My Lords, I am very pleased to see the relationship with the economy being brought to the fore here for two reasons: one is its inherent importance; the second is the query lurking around somewhere about whether the Bill should have anything to do with the economy. Before Glasgow, that query will be blown out of the water. We cannot just go on saying that we are doing things about greenhouse gases, and about what we might call the coefficient between the growth of greenhouse gases relative to the growth of GDP, and thinking everything in the garden is lovely. It is not; the opposite, I am afraid, is true. We have until Glasgow to make sure we are not blown out of the water when it comes to our credentials.
I have raised both in Grand Committee and here, in different contexts, how we are going to make sure that we have a relevant metric—that is what the noble Lord, Lord Callanan, called it—to measure the development of greenhouse gases, the growth of the economy and,
above all, the desired change in the coefficient so that greenhouse gases are going downwards, relative to the growth of the economy, rather than upwards.

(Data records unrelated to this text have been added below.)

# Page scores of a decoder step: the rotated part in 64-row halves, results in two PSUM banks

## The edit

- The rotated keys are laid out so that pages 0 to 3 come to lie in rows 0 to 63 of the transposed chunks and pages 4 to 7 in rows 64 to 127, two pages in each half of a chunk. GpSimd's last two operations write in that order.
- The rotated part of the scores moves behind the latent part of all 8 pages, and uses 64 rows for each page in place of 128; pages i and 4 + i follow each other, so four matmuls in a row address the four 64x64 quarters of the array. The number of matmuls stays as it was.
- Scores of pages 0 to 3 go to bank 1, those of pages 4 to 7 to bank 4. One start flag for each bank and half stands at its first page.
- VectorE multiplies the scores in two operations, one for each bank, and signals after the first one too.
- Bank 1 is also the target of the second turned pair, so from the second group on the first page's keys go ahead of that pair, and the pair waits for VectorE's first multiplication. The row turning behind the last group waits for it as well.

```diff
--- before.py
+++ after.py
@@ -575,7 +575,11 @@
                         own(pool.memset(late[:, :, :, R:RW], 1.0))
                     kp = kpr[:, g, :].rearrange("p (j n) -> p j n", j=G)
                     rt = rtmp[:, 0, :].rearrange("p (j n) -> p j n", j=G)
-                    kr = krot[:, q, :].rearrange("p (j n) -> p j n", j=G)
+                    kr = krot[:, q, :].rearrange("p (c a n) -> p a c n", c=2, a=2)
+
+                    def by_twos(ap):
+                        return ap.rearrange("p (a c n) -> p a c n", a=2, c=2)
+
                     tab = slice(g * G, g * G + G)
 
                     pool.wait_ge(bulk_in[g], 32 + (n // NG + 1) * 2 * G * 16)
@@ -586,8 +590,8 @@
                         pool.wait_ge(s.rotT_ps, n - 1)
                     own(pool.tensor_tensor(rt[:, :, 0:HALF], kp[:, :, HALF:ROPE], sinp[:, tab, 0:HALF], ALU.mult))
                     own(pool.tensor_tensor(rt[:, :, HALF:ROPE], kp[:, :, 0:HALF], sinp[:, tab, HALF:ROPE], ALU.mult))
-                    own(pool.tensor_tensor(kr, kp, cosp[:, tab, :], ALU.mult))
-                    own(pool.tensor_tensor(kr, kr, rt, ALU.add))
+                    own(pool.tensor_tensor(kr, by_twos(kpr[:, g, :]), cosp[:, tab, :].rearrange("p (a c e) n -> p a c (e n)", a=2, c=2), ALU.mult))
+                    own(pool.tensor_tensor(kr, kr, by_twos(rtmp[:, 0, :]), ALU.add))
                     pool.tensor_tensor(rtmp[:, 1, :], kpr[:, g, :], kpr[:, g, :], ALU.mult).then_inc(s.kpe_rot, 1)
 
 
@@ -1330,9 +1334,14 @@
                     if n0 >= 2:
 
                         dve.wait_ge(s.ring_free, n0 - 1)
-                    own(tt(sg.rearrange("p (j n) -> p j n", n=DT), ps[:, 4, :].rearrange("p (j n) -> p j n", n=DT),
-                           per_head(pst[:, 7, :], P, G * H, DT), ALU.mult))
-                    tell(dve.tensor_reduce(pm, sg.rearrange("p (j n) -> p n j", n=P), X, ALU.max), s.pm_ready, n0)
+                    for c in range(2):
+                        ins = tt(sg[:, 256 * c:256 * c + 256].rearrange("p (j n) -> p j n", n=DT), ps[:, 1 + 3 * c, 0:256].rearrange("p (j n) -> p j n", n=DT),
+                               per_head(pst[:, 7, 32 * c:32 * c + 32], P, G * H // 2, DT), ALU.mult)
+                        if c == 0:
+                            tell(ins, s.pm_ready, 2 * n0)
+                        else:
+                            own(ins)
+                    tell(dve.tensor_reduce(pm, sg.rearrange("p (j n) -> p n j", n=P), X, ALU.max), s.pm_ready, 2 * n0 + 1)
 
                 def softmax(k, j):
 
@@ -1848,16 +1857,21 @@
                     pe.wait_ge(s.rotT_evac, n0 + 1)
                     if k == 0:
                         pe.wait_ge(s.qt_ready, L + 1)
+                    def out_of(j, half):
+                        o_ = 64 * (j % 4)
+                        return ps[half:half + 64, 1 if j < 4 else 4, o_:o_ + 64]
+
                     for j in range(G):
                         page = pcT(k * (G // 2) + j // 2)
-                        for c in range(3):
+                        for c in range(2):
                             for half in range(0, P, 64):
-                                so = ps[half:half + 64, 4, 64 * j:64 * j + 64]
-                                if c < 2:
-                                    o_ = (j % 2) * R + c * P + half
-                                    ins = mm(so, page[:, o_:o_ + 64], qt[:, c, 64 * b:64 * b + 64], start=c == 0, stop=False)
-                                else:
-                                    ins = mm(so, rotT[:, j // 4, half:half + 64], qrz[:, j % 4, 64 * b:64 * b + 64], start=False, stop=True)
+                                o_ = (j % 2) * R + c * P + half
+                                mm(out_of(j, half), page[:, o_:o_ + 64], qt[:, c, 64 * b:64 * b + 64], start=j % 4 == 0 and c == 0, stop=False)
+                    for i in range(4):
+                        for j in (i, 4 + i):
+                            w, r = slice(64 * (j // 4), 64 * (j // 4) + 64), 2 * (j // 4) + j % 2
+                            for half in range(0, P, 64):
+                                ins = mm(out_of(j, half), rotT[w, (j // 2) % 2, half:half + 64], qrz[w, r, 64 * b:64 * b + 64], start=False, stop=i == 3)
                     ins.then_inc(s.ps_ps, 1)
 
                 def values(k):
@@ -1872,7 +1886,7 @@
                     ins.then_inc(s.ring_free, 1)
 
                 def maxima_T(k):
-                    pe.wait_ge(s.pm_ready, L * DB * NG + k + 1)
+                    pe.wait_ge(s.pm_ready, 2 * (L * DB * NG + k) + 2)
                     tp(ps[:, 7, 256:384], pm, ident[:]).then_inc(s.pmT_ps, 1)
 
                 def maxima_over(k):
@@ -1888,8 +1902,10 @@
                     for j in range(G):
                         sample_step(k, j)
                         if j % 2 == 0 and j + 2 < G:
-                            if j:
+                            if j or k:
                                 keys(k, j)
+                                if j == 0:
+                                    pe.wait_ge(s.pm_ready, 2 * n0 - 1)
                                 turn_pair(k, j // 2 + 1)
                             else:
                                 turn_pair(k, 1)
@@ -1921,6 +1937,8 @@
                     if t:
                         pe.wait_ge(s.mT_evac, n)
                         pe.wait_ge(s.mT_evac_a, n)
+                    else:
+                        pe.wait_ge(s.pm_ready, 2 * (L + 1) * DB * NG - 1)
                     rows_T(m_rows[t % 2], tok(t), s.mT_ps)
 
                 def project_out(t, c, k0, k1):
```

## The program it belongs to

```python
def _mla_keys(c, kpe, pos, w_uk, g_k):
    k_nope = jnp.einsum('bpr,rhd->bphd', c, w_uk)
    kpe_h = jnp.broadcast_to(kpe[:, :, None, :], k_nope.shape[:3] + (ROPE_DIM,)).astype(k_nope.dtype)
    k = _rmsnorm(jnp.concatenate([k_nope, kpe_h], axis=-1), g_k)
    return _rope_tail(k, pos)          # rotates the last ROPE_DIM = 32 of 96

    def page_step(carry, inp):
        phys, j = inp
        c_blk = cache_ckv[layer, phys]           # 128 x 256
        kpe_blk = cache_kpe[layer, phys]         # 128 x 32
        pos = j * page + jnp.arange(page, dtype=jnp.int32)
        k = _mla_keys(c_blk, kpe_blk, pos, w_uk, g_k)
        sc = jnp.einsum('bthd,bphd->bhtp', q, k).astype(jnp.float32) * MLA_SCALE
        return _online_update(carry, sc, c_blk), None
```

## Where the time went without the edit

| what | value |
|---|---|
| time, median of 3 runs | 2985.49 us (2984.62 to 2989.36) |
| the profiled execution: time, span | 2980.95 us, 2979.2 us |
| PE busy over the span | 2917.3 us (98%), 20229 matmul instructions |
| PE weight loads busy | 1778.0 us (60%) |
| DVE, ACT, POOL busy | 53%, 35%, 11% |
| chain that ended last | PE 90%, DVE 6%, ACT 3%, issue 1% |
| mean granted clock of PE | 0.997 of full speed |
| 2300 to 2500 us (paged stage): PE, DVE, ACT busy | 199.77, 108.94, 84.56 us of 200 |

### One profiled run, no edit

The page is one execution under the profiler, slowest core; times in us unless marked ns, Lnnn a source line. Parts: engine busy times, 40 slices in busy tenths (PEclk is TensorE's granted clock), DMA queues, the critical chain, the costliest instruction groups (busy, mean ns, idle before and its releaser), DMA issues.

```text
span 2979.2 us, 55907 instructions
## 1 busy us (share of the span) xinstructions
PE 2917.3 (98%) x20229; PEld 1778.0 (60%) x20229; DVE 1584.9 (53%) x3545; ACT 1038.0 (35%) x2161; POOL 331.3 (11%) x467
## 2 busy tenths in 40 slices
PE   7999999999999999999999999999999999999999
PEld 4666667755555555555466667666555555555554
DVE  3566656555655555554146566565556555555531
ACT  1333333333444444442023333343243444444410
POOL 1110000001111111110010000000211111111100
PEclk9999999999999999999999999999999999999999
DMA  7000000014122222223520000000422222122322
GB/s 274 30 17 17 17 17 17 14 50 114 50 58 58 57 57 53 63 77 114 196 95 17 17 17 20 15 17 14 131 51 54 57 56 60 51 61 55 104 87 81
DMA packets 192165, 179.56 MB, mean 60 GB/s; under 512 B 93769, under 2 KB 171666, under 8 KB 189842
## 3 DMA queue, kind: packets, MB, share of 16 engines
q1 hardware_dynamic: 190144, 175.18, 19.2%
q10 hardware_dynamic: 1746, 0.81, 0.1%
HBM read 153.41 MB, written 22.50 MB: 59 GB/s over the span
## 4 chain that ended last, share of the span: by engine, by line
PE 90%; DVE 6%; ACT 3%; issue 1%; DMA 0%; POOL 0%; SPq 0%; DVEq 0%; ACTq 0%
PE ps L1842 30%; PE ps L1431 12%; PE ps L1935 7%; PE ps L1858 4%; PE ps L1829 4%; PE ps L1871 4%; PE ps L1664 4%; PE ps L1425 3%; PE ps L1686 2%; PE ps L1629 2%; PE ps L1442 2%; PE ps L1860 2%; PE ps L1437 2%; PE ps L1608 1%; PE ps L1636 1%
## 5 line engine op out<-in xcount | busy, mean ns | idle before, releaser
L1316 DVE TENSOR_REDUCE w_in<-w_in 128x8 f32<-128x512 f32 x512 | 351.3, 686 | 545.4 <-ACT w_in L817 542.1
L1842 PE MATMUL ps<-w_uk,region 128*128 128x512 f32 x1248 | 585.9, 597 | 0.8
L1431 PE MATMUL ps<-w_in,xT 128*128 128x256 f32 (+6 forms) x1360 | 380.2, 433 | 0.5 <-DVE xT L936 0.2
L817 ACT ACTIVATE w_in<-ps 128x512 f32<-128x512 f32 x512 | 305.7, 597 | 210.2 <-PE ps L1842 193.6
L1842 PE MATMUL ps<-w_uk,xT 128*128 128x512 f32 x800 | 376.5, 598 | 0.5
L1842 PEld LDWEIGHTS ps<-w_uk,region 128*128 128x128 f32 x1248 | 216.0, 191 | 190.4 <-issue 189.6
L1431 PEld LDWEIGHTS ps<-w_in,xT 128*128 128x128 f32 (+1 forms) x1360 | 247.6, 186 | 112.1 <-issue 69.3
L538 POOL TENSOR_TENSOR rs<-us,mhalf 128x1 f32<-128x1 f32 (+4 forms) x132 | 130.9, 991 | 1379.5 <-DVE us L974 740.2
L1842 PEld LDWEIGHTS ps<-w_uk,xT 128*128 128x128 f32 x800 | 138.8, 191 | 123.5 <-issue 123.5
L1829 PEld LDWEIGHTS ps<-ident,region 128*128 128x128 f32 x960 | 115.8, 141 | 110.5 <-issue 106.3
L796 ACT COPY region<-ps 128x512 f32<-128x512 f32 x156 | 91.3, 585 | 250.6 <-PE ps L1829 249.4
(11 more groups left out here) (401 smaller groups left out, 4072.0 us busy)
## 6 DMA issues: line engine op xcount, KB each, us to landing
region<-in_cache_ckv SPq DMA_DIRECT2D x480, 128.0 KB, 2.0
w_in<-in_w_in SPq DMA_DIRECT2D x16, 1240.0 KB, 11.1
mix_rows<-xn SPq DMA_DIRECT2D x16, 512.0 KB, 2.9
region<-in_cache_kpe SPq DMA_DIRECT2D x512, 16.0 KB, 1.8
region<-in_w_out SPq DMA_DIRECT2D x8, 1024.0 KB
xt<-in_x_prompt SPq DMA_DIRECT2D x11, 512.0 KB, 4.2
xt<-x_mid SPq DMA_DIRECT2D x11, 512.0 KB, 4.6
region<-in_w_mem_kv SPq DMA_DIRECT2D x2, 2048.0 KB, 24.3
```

Whitehall government is falling between some stools here, and I would like the Minister to take on board the fact that we need to get our act together with some statistical compatibility between the things we think we are talking about. There is no point repeating mantras such as “net zero” and looking at many decades if we cannot even get our quarterly data to make sense. We need to have quarterly data that puts together the recent change in the gross national product on the one hand and the greenhouse gas data on the other. The work done by the Committee on Climate Change leaves open to discussion an alarming divergence, in the wrong direction, of these two metrics.
I am not coming from the same place, politically, as Members from the Green Party. However, some clarity about how our economy, in the short to medium term, should be developing in terms of greenhouse gases, and how this can be made into a more credible picture before Glasgow, is—for the Labour Party and others taking a serious interest in this matter, I am sure—a hugely important requirement. We hear very little about it, and it is partly because of the environment being in a different silo in Whitehall from the economic silos in the department of business and the Treasury. We have some experience of those sorts of arguments; I recognise one when I see one.
I will table an amendment on Report on precisely these questions. This is a good moment, I hope, to flag up the importance of getting something into the Bill which will be an opportunity to make some progress before Glasgow, so that we do not look like the emperor with no clothes.